EXERCISE INSTRUCTIONS:
When you reach the line containing "Two slips in" in the records below, start copying exactly, and stop once you have copied the line containing "## What to carry to other kernels".

GIVEN ENTRIES:
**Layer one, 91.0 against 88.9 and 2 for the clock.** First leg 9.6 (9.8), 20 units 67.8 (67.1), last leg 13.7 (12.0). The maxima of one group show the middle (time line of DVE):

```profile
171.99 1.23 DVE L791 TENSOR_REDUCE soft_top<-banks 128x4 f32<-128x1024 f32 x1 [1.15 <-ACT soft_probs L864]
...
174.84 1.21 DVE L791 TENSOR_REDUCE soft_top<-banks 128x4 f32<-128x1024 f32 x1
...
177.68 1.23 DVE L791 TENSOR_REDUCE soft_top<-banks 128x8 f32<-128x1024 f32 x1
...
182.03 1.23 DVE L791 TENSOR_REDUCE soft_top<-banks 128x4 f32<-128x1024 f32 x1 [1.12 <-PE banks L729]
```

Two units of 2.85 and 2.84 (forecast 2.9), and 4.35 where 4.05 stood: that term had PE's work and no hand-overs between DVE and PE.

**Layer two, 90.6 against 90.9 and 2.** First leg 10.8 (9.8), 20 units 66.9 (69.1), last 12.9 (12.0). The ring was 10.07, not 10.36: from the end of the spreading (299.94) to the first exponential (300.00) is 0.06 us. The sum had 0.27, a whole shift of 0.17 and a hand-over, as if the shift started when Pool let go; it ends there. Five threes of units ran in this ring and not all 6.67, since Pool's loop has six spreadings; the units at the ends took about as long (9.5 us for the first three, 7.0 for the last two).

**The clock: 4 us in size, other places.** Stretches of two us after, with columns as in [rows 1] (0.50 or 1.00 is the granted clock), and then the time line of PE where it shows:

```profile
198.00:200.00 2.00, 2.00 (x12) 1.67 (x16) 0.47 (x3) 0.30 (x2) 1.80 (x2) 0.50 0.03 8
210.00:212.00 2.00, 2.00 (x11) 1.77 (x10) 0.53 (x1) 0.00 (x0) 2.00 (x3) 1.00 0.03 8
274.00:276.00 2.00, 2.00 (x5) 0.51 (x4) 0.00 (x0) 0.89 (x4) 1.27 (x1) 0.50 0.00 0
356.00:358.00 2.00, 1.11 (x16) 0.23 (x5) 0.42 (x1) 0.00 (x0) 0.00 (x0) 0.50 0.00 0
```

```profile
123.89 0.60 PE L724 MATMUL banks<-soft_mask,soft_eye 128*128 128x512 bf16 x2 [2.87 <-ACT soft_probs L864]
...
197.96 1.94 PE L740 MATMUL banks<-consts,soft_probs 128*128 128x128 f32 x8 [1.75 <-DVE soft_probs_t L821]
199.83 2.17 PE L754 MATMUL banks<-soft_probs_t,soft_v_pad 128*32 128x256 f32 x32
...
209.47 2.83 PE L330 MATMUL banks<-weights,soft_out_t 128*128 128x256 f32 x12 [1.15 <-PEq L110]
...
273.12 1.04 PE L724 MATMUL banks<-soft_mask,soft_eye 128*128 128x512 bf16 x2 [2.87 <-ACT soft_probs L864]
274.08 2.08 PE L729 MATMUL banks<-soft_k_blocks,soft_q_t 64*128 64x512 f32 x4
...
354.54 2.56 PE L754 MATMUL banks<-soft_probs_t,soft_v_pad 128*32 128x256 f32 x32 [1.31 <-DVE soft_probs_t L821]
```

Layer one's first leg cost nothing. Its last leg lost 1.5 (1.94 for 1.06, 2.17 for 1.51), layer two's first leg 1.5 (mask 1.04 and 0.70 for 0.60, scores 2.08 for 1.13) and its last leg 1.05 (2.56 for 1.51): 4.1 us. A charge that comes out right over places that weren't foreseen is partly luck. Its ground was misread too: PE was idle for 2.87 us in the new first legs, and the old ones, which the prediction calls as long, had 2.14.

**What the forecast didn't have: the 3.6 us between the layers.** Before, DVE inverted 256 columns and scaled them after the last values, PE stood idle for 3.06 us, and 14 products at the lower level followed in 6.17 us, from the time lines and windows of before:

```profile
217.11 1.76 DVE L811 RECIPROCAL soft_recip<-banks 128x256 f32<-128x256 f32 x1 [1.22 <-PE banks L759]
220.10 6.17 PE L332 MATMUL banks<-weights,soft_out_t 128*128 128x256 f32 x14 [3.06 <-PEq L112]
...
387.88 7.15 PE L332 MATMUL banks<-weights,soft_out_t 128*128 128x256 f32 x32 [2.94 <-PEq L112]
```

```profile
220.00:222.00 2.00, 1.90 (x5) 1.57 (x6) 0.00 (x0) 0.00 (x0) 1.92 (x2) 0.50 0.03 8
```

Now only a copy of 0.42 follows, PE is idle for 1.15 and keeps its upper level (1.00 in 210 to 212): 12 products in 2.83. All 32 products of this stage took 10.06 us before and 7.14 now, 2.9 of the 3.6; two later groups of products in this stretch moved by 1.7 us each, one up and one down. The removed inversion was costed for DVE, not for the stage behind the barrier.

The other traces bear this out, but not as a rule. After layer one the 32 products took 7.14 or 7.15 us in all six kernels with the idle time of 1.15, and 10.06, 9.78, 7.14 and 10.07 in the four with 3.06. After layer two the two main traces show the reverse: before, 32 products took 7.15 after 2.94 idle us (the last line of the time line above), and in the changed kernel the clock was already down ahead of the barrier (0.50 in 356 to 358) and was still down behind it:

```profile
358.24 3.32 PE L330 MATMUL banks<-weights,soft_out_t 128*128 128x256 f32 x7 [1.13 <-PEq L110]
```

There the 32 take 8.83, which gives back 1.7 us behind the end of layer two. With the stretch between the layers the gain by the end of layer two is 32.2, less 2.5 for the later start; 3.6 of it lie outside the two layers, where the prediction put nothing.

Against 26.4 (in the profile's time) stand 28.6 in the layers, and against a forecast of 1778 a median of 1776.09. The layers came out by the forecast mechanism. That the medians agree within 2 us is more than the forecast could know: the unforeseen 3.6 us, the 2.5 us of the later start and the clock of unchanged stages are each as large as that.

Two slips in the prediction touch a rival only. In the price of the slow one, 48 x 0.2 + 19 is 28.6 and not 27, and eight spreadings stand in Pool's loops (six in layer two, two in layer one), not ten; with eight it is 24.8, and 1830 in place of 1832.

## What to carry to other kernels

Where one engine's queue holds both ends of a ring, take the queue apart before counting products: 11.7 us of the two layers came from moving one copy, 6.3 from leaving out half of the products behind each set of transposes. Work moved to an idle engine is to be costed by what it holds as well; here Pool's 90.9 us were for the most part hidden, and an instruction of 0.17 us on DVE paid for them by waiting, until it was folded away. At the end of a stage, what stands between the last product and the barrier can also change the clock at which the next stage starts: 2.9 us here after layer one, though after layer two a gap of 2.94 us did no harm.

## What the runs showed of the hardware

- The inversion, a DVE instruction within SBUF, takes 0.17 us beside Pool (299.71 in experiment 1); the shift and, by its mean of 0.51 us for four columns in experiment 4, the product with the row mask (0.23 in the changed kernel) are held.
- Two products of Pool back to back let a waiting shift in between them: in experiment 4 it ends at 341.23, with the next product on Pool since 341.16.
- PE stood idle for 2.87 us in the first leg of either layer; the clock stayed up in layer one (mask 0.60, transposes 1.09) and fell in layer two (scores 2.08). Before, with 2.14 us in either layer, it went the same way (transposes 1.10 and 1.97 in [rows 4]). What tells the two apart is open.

EXERCISE RESPONSE:
Two slips in the prediction touch a rival only. In the price of the slow one, 48 x 0.2 + 19 is 28.6 and not 27, and eight spreadings stand in Pool's loops (six in layer two, two in layer one), not ten; with eight it is 24.8, and 1830 in place of 1832.

## What to carry to other kernels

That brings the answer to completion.